What wrought the miracle? Many things. First and foremost I put the solicitude of the authorities for the welfare of the men. Probably forty per cent of those drafted had not been the objects of care since infancy. But no sooner did they arrive in camp than all kinds of mysteriously inquisitive officers began to show a persistent interest in them. Were they clean? Some were not. Some had never been bathed in their lives, or at least since babyhood. A medical officer at Camp Dix told me of one recruit who was so absolutely filthy that no one would touch him; the hair on his body had grown back into his skin; he was alive with vermin. They had to put him on the ground and Scour him with brooms and soft soap. Following the cleanliness inquisitors came the uniformed dentists, who examined every tooth, extracting some, filling others, and issuing peremptory commands about tooth-brushes. Then another uniformed understudy of Providence insisted upon knowing the condition of the man's feet, showing an incomprehensible concern for ingrowing

toe nails. Was not all this enough? No, it was only the beginning. The recruit could not drink water unless it had been ana lyzed, he could not eat meals which had not been tested first by scrupulous official palates, he could not sleep in his bunk unless it were certified to as being correctly made, he could not buy anything at the post exchange except what had been allowed cn sale as pure, he could not even march or drill with his mouth open for fear of germs. So the men began to realize their value; they were worth Uncle Sam's most constant scientific attention. Instead of irritating the men, it gave them a new sense of self-esteem. Possibly they wondered why they had not been worthy of as much solicitude while they were mere citizens, but, at any rate, they were now aware that they were valuable assets. The flattery pleased them even though they seemed to chafe under its application.

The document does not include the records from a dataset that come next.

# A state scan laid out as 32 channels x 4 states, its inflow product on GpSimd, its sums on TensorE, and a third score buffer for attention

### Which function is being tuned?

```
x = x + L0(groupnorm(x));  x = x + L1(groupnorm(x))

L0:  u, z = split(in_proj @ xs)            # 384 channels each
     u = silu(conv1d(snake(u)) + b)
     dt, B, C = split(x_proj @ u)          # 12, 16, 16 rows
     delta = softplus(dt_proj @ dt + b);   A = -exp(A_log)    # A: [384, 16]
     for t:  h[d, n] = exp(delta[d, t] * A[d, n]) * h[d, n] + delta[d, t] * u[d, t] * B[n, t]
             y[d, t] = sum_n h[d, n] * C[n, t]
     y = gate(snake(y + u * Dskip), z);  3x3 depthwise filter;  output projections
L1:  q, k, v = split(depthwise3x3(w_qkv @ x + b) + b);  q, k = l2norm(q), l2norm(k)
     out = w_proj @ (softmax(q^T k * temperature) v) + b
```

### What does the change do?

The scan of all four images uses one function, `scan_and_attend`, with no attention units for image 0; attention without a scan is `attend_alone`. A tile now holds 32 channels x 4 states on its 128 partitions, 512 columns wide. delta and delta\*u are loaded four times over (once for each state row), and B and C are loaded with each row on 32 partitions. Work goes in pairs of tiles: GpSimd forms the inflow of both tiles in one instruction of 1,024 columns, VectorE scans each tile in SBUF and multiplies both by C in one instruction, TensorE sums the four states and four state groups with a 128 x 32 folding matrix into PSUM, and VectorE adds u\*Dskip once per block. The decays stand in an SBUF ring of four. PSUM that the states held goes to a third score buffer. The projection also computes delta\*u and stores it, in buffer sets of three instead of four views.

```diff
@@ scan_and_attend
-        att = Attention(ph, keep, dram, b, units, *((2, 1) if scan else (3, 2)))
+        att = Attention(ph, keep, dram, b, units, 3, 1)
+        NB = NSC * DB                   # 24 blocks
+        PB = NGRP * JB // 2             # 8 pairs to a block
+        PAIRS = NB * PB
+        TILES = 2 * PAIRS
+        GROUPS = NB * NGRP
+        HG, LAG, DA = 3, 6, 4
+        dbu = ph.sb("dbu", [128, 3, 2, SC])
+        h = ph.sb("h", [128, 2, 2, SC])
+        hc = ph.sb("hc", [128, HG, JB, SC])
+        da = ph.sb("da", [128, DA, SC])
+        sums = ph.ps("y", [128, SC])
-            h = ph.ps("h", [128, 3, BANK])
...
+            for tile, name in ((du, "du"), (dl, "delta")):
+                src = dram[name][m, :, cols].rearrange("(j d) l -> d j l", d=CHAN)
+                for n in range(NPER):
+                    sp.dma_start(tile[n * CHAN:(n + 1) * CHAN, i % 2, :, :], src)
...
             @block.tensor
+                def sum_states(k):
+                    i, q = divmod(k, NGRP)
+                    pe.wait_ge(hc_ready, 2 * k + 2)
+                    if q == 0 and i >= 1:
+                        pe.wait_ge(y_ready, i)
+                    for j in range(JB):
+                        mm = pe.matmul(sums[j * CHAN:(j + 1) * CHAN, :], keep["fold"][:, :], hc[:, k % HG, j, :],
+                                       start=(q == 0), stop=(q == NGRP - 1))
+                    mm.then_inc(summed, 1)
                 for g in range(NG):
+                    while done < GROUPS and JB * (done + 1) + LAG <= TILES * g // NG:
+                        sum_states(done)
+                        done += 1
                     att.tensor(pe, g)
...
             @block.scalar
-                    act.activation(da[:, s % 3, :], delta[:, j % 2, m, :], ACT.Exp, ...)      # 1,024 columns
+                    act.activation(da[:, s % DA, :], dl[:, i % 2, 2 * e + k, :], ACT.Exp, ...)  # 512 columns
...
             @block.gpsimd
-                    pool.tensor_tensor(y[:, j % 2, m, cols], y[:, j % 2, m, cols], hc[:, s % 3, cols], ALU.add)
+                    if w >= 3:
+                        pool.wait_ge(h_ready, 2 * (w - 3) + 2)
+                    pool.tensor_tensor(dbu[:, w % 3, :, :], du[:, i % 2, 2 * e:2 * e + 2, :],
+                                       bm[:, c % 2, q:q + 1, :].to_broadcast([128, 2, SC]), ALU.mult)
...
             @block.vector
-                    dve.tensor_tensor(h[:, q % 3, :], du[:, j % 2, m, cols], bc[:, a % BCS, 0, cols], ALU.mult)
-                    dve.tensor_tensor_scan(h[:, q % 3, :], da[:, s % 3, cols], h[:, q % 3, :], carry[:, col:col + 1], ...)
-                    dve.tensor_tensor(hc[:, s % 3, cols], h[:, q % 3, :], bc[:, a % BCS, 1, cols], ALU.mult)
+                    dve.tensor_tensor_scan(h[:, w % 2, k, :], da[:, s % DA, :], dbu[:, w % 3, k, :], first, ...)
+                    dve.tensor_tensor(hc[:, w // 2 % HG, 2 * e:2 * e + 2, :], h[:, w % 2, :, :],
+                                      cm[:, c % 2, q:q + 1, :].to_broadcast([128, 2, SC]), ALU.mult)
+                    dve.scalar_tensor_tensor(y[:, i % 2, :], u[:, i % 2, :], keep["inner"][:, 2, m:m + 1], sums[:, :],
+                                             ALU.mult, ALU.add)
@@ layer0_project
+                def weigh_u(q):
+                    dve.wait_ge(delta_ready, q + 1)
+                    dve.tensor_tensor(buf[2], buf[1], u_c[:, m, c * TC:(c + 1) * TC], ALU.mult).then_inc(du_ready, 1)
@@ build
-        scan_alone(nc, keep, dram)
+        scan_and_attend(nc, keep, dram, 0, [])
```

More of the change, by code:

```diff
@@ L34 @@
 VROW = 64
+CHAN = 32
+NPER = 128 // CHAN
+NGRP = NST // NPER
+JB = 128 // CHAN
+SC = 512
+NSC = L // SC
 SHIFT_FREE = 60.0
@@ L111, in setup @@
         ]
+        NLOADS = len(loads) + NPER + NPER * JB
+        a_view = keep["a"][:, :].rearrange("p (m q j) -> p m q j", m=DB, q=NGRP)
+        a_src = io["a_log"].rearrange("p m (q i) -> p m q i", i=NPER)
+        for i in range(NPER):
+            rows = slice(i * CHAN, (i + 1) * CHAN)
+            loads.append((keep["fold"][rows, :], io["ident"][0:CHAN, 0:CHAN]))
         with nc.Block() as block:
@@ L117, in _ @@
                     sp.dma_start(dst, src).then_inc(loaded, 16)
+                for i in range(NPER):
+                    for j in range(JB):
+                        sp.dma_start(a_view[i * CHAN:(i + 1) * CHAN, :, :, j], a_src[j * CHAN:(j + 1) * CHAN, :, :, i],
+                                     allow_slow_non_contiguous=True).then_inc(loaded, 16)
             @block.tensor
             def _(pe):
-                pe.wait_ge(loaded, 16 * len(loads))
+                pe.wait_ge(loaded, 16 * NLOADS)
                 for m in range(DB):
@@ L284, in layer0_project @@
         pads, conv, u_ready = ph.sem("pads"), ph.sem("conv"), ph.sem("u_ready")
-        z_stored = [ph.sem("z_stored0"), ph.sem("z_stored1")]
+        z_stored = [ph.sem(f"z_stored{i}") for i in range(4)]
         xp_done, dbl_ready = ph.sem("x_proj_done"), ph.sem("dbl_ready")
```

Naturally and logically there followed the buoyancy of abounding health. The cleanliness, the simple but wholesome fare, the regularity of exercise, the open air, brought something absolutely new to a majority of the men-they felt the surge of a rich vitality in their veins. Thousands and thousands who had only subsisted hitherto began really to live. They had come from the gloomy canyons of our big cities, they had been torn from the cubby-holes of industrial offices, they had left forever the lung-clogging lint of the mill, they had jumped the counter and bade good-by to the effeminacy of the department store; yes, I feel certain that a majority of the men in the cantonments had been liberated from haunts or occupations which sapped their health, and within a month had felt themselves to be reborn.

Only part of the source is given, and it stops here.